- HOW TO COMPLETE THIS TASK:
Please report, as a single number, how many lines in the entries include the string "loads".

(INPUT MATERIAL Opens)

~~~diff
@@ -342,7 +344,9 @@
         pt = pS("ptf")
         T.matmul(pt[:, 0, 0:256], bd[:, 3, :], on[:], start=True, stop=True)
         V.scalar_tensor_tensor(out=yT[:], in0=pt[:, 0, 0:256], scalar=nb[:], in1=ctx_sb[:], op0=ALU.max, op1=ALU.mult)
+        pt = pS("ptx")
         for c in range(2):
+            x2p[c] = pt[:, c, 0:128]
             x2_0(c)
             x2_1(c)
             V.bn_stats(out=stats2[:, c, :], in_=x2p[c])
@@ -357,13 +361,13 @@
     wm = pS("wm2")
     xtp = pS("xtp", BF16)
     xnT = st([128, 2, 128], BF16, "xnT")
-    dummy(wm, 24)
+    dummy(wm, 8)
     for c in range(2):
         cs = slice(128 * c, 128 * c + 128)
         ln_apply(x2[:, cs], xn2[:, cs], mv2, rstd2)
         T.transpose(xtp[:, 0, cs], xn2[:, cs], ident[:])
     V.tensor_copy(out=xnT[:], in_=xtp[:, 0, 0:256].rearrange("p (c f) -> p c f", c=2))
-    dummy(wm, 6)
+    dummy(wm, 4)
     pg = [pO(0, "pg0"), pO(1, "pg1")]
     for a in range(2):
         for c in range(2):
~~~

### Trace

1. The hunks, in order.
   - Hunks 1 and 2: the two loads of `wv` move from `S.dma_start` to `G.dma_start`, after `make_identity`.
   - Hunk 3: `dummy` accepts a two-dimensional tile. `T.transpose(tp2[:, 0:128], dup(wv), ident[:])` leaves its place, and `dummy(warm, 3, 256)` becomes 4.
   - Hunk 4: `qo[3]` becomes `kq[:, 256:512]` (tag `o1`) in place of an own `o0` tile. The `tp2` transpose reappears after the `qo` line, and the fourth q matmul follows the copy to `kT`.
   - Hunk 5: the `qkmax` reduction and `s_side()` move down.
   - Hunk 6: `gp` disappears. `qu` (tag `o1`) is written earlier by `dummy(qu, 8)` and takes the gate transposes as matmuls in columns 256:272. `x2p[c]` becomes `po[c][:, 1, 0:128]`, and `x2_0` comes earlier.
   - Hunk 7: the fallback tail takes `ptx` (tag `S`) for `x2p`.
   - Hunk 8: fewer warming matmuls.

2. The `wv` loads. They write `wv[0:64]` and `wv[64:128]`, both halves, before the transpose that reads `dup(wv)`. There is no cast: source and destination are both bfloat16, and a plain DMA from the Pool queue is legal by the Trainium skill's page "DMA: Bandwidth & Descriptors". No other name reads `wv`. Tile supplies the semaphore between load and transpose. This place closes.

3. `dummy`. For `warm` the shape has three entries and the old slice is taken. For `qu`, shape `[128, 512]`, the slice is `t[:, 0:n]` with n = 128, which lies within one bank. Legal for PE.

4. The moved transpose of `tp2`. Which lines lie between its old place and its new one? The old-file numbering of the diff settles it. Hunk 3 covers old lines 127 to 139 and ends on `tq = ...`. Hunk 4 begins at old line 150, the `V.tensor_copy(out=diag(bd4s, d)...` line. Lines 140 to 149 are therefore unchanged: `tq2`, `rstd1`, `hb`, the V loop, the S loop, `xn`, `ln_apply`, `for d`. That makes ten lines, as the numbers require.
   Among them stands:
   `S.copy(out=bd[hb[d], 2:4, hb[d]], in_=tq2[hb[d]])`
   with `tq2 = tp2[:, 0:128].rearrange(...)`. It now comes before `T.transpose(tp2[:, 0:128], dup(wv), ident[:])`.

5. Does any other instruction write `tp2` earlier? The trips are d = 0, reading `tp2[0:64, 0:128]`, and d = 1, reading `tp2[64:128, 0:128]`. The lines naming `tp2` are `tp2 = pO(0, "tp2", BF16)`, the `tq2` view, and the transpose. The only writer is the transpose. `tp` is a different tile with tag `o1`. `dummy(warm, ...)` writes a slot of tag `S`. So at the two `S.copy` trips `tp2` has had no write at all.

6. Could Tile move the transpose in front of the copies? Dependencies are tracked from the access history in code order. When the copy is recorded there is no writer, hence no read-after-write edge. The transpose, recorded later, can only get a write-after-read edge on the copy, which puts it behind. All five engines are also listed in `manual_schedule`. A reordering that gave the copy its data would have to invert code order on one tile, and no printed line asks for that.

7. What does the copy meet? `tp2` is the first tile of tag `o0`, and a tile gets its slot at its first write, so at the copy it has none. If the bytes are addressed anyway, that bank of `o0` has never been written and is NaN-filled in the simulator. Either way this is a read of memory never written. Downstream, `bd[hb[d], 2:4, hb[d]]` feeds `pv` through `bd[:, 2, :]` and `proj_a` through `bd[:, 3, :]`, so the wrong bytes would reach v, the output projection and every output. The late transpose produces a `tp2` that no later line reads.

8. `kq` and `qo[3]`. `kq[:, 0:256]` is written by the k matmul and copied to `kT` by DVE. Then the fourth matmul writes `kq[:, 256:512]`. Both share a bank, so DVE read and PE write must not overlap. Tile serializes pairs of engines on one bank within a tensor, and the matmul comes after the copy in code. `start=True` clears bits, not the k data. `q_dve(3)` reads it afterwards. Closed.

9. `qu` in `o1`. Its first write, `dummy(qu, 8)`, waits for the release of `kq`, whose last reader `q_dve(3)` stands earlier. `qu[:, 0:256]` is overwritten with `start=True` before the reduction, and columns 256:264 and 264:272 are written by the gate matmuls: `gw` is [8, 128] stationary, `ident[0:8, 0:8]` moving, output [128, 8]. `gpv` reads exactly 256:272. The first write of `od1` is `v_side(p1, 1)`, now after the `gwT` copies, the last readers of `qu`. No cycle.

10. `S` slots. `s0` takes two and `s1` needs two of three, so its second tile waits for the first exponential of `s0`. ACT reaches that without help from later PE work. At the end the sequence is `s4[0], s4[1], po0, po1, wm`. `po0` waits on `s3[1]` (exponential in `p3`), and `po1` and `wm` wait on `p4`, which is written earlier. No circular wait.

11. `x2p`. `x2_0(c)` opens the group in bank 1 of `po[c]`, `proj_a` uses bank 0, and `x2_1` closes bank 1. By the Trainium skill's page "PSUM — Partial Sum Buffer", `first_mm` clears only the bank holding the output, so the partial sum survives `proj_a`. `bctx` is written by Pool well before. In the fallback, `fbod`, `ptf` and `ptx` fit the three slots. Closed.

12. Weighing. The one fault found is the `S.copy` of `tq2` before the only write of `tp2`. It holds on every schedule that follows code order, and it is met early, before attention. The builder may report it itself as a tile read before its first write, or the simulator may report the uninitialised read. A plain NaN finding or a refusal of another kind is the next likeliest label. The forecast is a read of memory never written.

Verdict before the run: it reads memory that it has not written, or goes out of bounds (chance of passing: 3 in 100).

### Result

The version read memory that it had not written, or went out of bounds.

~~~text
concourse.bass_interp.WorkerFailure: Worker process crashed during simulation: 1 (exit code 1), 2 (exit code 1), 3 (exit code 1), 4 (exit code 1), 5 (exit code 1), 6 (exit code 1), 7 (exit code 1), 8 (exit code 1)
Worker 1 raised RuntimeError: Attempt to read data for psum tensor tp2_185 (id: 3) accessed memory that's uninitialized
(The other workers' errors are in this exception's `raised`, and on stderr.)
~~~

(INPUT MATERIAL Closes)

- EXERCISE OUTPUT:
2